We all know that most of us have lived portions of our lives taking direct cues from other people’s lives whether it’s our parents or whoever that we thought that we should be. So that’s what Misfit represents and then in practice, you know, Misfit, we’ve kind of centered everything around that. For entrepreneurs, Misfit Incorporated is a company. Under that company we run a variety of basically divisions, for lack of a better term, the design apparel company, our publishing arm, even pursuit of everything which is a blog. We don’t do any advertising or anything like that but that’s our community hub. That’s…we didn’t have that, we wouldn’t even, you know…we wouldn’t be on this interview right now, you know.
Nathan: So how did you get that started? So we talked about starting small and evolution and I just wanted to know you’ve had many ideas. How are you getting them off the ground?
AJ: Well, I mean at first it’s like, you know…people… It’s funny because people look at it now and people think it’s logic. Like it just started…because I heard about it yesterday, must have just started yesterday and they don’t see the… I mean I’ve been at this, at the game for five years, you know. So it’s like they don’t see all the fuck ups because the fuck ups are buried under dirt. I mean that’s a beautiful thing about the web, right? No matter how bad you flame out today, in two weeks’ time even the people that follow you, they will not even remember it. Everybody’s got a short attention span.
First of all, when Melissa and I decided to start living our life more deliberately and through the filter of that list, we sold all our stuff. We packed everything in little backpacker bags which we still have. They’re sitting right over there, and we put our stuff on our back and we just bought one-way tickets and started to travel around the world and started to basically while we were doing it learned how to design and develop websites. And at the time nobody would pay us for websites. We had…we were awful. We bartered. I mean the first deal we ever made was like we made a website for a coffee shop for, you know, their old bagels and stale coffee at the end of the night just so we could eat.
We did the same around England and Europe for places to stay, you know, when it deals with B&Bs. So it was a lot of that but there was a lot of little projects and you learn by doing. Nobody’s gonna come out and gave me the greatest designer, the greatest this or write or anything else. So we learned through that process and in that barter economy, you know, you can fuck up and it’s not completely, you know, totalitarian. It’s not going to destroy your career because you don’t have a career yet. People can’t get that angry if it’s not the most beautiful thing in the world. But you can count your teeth and you can start to do and it is by doing that you learn. So we did that for a while.

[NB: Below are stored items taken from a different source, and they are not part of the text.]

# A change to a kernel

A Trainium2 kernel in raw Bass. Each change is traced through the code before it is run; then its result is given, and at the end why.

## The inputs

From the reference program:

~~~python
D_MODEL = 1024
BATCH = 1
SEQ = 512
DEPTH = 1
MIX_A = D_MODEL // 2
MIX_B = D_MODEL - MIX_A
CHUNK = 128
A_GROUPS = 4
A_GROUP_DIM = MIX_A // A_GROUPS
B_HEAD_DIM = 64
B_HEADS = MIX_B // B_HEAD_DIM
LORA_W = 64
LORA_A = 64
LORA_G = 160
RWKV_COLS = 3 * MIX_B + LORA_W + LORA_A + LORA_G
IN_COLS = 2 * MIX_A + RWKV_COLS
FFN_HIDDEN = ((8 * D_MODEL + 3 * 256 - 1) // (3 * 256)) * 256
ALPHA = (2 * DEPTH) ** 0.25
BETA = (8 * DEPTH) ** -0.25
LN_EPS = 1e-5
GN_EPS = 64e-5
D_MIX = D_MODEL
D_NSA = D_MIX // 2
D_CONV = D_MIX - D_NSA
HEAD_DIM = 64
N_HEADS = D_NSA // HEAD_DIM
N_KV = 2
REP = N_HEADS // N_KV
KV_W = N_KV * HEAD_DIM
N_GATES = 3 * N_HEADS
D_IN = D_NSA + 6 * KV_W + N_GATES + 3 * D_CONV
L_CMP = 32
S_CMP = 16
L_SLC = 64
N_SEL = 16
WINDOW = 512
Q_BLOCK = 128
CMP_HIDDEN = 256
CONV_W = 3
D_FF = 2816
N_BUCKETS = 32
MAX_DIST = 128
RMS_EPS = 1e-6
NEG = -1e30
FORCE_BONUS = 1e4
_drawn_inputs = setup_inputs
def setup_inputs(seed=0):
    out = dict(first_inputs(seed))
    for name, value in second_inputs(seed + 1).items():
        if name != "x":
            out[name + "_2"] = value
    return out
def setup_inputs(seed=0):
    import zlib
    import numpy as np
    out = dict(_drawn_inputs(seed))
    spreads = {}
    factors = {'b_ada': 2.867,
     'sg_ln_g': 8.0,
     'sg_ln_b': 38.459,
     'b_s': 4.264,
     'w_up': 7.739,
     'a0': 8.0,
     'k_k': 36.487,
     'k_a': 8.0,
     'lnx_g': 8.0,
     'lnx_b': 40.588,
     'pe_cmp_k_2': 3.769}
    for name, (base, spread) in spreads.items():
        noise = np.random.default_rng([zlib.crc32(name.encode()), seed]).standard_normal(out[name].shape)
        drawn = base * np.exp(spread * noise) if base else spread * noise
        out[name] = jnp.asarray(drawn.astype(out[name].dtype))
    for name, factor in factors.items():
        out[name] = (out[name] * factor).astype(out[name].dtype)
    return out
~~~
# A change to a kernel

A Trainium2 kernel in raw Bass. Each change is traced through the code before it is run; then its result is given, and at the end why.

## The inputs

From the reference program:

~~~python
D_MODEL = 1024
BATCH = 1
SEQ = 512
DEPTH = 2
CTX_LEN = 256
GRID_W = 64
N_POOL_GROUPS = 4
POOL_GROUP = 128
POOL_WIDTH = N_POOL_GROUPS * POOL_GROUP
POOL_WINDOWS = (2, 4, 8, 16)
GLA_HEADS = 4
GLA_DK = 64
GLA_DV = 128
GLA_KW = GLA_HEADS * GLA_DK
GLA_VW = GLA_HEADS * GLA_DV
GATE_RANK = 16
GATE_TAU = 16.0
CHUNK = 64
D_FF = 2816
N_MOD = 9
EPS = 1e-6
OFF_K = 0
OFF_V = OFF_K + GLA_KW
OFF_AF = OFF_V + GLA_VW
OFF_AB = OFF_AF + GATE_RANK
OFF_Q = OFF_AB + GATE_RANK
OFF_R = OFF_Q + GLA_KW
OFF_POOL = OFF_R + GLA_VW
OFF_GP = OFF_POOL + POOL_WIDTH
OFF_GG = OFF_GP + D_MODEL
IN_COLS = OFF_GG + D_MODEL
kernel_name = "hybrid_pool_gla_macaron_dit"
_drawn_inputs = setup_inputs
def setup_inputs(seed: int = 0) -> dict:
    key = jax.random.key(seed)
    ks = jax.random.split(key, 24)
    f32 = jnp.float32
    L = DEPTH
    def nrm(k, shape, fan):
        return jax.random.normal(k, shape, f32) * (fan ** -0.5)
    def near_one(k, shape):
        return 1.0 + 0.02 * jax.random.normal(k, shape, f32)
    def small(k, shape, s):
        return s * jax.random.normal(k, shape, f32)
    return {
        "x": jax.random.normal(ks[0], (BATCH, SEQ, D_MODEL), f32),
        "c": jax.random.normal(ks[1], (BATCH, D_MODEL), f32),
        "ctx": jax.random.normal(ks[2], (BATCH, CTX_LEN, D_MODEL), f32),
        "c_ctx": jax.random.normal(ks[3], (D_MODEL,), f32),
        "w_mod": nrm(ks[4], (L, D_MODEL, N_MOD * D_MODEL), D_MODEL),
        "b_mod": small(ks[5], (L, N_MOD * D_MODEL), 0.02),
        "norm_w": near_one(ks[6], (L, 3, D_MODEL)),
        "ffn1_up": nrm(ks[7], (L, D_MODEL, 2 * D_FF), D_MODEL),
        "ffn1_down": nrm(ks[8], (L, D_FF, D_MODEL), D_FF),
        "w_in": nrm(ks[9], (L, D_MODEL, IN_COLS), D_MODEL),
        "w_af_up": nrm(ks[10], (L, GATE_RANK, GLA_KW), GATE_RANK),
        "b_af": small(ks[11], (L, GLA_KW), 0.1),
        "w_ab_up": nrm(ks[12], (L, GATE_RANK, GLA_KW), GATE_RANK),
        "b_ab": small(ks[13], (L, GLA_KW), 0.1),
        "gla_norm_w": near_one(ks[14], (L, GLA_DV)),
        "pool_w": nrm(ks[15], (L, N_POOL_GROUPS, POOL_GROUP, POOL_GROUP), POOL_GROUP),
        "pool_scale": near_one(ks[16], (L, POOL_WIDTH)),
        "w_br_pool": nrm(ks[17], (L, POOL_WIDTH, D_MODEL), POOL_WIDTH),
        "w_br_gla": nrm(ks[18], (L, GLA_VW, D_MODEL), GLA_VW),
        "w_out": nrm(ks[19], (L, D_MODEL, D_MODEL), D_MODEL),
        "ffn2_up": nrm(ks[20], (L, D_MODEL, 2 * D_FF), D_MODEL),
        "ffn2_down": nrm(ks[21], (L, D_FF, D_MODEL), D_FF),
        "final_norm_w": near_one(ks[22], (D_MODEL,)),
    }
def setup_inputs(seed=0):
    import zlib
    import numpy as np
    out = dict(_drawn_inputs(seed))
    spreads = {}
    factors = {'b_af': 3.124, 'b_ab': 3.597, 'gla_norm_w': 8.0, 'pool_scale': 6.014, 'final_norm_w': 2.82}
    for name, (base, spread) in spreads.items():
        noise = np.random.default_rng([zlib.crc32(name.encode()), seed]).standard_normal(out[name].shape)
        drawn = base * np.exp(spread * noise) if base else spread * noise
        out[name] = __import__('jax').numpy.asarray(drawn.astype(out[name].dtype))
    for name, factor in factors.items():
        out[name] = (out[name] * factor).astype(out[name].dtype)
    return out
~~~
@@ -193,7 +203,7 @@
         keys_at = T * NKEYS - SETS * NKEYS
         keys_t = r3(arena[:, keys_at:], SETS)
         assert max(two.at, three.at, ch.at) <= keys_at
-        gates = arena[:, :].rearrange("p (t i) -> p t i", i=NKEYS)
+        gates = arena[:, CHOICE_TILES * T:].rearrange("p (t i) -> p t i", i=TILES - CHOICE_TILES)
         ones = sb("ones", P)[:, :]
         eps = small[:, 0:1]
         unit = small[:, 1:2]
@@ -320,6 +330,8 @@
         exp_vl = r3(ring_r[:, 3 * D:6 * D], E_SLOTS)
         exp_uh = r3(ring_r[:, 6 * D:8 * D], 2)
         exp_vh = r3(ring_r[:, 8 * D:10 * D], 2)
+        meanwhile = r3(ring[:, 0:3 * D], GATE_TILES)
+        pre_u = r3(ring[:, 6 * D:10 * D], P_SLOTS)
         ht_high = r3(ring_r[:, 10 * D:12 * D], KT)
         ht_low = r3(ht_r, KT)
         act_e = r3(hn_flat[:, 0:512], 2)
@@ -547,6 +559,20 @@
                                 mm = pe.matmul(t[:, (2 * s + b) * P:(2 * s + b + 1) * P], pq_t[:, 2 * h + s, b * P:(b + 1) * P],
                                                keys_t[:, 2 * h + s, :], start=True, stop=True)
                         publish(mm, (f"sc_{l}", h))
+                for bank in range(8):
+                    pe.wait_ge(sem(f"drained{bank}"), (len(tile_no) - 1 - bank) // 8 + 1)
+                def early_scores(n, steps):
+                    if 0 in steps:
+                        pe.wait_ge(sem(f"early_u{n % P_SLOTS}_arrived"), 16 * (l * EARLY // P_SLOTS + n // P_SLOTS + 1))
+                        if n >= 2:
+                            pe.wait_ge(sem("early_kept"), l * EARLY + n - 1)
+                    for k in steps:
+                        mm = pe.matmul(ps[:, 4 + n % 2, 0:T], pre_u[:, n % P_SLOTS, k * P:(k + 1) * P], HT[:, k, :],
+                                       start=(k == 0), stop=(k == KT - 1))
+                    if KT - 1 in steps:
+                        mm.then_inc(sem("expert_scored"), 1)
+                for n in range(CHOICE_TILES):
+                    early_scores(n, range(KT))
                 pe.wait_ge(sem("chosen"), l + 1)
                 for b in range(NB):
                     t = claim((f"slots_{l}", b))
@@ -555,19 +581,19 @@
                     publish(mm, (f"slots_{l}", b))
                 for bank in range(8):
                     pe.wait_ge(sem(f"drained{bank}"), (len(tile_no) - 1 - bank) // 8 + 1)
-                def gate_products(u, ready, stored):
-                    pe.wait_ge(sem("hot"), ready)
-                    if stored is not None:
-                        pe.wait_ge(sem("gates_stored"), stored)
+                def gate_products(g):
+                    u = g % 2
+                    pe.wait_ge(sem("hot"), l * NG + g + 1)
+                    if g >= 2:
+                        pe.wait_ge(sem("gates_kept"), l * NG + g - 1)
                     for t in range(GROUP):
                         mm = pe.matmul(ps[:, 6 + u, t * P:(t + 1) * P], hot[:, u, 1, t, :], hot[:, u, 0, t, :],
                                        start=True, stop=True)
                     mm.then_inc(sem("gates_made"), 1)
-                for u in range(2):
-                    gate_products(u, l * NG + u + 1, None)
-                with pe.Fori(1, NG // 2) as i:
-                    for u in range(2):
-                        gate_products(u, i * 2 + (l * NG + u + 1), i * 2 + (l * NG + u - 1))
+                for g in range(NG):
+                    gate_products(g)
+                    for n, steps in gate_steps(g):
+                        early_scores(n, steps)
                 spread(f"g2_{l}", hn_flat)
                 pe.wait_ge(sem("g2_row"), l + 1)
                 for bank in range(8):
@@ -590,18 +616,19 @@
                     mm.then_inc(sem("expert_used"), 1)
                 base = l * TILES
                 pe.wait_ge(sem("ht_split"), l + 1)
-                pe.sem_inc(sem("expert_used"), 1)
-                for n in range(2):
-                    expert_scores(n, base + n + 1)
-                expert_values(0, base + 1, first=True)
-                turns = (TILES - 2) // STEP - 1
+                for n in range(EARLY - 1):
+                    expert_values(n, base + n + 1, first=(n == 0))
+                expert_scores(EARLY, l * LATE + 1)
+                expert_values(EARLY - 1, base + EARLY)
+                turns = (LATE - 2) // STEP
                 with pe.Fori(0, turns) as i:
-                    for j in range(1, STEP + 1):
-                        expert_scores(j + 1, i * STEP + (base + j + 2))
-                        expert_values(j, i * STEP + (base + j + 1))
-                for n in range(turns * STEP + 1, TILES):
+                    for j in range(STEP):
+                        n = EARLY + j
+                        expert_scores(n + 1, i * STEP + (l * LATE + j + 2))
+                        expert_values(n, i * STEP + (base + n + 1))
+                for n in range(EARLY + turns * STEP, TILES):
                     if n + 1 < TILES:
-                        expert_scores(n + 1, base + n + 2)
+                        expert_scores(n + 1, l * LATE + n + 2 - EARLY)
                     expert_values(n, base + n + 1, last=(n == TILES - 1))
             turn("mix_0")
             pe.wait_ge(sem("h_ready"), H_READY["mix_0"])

Nathan: I see and then you just kind of kept beating on your craft.
AJ: I mean over time like anything else, over time, we launched so many projects for so many different people that over time we just got better and better and better and then all of a sudden, you know, we decided to launch a project called “Rise of the Cubicle Farm” where we would travel around the country for 90 days. This time our design had gotten okay. We travel around the country for 90 days and interviewed entrepreneurs that have left corporate and put them up on the site, you know. And it was like video blog, video interview style but like in person.

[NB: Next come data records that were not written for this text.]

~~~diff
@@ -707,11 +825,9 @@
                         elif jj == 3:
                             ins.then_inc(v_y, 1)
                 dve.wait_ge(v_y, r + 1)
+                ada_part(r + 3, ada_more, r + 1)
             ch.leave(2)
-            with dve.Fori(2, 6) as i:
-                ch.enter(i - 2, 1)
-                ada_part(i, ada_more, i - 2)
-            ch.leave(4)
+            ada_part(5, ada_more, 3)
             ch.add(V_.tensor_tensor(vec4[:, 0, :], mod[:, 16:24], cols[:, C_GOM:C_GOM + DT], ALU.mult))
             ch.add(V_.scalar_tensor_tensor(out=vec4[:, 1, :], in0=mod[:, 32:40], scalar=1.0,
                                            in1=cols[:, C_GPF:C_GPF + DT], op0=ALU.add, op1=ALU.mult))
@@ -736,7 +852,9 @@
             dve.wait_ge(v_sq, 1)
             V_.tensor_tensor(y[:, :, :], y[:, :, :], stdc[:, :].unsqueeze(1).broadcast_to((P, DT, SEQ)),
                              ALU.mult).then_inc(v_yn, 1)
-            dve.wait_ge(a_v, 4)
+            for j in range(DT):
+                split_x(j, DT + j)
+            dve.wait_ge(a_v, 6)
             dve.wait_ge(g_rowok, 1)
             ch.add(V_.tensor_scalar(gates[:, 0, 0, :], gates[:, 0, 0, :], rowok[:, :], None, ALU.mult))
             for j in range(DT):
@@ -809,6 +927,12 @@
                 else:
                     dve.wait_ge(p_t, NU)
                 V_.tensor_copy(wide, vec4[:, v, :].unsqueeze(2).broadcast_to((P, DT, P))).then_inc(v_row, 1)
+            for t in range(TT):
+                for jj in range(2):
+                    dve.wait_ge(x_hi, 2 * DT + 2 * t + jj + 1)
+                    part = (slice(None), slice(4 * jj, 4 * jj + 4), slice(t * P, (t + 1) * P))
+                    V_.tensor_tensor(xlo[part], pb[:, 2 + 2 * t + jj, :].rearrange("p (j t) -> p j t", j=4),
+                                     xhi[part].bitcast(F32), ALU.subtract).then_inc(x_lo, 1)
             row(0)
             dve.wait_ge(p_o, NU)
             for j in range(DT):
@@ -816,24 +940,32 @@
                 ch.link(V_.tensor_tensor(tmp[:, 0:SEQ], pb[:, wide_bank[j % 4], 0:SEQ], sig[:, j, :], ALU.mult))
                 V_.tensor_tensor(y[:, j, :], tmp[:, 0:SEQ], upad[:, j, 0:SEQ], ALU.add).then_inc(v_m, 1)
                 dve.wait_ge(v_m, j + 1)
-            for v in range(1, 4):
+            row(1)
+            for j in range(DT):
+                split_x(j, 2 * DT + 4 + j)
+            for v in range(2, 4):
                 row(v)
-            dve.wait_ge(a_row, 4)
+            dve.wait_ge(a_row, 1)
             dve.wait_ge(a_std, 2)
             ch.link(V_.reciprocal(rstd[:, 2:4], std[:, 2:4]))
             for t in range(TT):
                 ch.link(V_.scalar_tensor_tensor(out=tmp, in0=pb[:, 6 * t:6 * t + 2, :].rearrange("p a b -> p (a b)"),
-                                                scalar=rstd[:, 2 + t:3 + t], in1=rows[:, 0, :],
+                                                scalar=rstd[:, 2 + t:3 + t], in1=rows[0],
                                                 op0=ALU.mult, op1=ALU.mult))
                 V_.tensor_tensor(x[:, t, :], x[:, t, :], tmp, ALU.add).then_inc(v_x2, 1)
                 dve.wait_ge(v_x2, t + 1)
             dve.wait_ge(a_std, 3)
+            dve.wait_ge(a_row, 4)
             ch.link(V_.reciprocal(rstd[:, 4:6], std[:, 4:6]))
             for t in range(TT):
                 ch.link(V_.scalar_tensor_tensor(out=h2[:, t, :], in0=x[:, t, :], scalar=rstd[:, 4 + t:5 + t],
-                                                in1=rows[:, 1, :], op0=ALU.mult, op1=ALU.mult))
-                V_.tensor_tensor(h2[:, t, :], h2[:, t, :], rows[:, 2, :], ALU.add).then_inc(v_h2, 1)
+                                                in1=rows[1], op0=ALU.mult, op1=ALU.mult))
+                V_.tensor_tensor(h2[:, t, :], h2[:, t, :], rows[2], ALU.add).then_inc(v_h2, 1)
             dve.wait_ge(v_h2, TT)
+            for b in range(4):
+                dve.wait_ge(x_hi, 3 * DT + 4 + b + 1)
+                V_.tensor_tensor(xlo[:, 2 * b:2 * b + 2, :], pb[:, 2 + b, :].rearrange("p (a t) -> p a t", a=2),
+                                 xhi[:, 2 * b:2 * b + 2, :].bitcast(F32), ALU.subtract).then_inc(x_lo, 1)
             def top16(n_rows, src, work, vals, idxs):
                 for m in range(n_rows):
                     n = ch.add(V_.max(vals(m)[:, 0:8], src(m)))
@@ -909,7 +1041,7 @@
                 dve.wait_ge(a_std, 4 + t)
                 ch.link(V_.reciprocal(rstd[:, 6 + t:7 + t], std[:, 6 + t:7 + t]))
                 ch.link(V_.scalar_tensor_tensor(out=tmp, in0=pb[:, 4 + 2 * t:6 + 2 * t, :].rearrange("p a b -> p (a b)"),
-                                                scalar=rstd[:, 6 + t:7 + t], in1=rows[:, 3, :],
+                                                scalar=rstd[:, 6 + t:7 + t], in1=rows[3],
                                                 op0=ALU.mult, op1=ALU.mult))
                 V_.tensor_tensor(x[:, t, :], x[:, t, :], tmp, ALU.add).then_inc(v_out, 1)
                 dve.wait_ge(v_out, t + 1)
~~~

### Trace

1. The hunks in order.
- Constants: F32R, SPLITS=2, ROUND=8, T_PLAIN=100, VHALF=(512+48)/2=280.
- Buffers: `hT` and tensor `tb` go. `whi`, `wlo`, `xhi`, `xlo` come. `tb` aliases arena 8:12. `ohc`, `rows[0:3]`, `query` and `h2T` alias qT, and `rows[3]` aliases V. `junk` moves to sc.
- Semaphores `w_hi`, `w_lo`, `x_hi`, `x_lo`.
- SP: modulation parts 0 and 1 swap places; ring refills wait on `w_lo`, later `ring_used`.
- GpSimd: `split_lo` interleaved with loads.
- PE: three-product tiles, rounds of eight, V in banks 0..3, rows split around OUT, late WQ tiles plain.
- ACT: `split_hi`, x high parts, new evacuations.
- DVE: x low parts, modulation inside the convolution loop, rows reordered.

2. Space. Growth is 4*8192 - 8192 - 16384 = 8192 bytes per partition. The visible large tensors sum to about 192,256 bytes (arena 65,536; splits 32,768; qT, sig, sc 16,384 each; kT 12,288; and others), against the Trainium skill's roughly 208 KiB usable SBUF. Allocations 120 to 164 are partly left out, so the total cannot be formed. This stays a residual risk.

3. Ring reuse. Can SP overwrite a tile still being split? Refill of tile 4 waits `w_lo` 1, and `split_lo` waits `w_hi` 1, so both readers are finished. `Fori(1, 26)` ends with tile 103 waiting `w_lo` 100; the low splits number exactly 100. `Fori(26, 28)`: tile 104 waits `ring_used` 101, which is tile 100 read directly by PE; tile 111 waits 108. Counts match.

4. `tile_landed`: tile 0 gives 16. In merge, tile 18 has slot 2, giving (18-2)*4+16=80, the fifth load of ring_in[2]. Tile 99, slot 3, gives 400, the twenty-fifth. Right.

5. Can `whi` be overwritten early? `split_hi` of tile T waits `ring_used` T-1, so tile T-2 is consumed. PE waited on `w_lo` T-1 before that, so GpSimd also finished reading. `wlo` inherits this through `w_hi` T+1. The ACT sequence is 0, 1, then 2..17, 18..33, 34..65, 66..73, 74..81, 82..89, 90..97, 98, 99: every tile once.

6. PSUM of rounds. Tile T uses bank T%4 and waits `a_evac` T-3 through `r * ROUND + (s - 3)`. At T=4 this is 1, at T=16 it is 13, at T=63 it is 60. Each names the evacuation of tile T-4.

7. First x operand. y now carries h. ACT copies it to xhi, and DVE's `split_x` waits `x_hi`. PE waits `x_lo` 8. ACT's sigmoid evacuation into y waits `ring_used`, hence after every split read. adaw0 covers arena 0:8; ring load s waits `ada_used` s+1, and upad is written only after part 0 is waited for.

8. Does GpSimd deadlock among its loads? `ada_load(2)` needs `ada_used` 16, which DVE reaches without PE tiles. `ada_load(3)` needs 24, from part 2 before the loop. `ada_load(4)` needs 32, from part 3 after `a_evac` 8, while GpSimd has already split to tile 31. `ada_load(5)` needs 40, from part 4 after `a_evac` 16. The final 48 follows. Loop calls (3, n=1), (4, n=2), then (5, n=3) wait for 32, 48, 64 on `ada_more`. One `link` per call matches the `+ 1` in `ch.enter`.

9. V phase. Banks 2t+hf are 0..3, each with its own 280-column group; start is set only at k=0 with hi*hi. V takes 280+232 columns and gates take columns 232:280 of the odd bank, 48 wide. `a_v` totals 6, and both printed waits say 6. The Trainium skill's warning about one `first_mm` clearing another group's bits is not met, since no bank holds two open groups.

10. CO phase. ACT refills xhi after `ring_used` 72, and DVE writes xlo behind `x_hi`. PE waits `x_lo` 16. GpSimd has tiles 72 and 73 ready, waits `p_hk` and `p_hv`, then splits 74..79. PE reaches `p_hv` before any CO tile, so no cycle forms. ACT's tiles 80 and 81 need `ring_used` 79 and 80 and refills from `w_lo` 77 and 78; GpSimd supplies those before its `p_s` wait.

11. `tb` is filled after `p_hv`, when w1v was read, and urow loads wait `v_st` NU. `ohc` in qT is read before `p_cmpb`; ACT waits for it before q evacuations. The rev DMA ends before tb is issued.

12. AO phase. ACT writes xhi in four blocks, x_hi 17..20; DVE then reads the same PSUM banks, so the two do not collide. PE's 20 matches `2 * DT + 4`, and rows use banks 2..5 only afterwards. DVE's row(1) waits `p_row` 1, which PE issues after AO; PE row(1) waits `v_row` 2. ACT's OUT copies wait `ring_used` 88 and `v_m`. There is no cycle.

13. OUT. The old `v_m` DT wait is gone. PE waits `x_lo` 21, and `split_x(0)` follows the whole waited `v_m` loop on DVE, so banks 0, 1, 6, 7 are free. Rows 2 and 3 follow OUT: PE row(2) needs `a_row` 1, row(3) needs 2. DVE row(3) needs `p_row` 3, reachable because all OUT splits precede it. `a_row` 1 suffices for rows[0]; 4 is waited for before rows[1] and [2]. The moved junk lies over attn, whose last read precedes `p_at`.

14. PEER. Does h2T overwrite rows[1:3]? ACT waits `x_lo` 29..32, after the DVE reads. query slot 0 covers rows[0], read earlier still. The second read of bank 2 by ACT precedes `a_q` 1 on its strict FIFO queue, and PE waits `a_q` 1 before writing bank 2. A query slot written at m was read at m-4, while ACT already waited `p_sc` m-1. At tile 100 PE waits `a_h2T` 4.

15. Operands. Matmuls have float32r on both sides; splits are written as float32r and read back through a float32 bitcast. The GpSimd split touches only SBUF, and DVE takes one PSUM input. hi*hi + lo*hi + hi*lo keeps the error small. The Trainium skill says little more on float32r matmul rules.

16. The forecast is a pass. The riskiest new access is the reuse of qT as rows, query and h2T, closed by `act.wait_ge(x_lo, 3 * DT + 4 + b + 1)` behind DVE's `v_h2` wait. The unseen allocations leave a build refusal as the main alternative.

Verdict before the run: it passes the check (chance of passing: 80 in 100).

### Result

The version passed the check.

So, I designed this site and then all this…we acted like we’re doing it like…you need that swagger on the way, even if you are not capable of doing what you’re doing. Nobody’s ever capable of doing what they’re doing usually. Usually, there’s that swagger where you’re acting the part right now, you know. You don’t actually…
Nathan: I did it too well.
AJ: You know what I’m saying. Every entrepreneur has those stories where you’re sitting there, you know, promising something that you cannot…in the back of your mind you’re like, “I have no idea how the fuck I’m gonna do this.” And then you either pull it off or you don’t. So this project we launched it and we were going forward with and then all of a sudden, you know, we reached out to a sponsor and it looked good. It looked hot and we had like a few pretty big-name interviews. So they were like, “Oh, yeah, cool. We’ll sponsor.” And it was kind of one lead and then we got another. All of a sudden we had 13 sponsors and it became a thing. I mean we generated revenue off of that.
It afforded us to travel all over the world and for more people to see our work because the site itself was its own design. And look at it now and I don’t think it’s that great but back in the day people seem to dig it. So on that trip I had…it was the first time I had somebody say, “Hey, you know, I really dig you guys design. Could you design something for me?” And I looked across out of them… This is the…I mean, “Oh my god,” and I was just like, “Well, what’s your budget?” And it’s not…I’m just like…and he’s like “Well, around $5,000.” And I just…I mean I had to hold it together because to me somebody paying $5,000, now that’s a…you know, it’s not a big…that’s not a big job for a whole website obviously. anybody, you know…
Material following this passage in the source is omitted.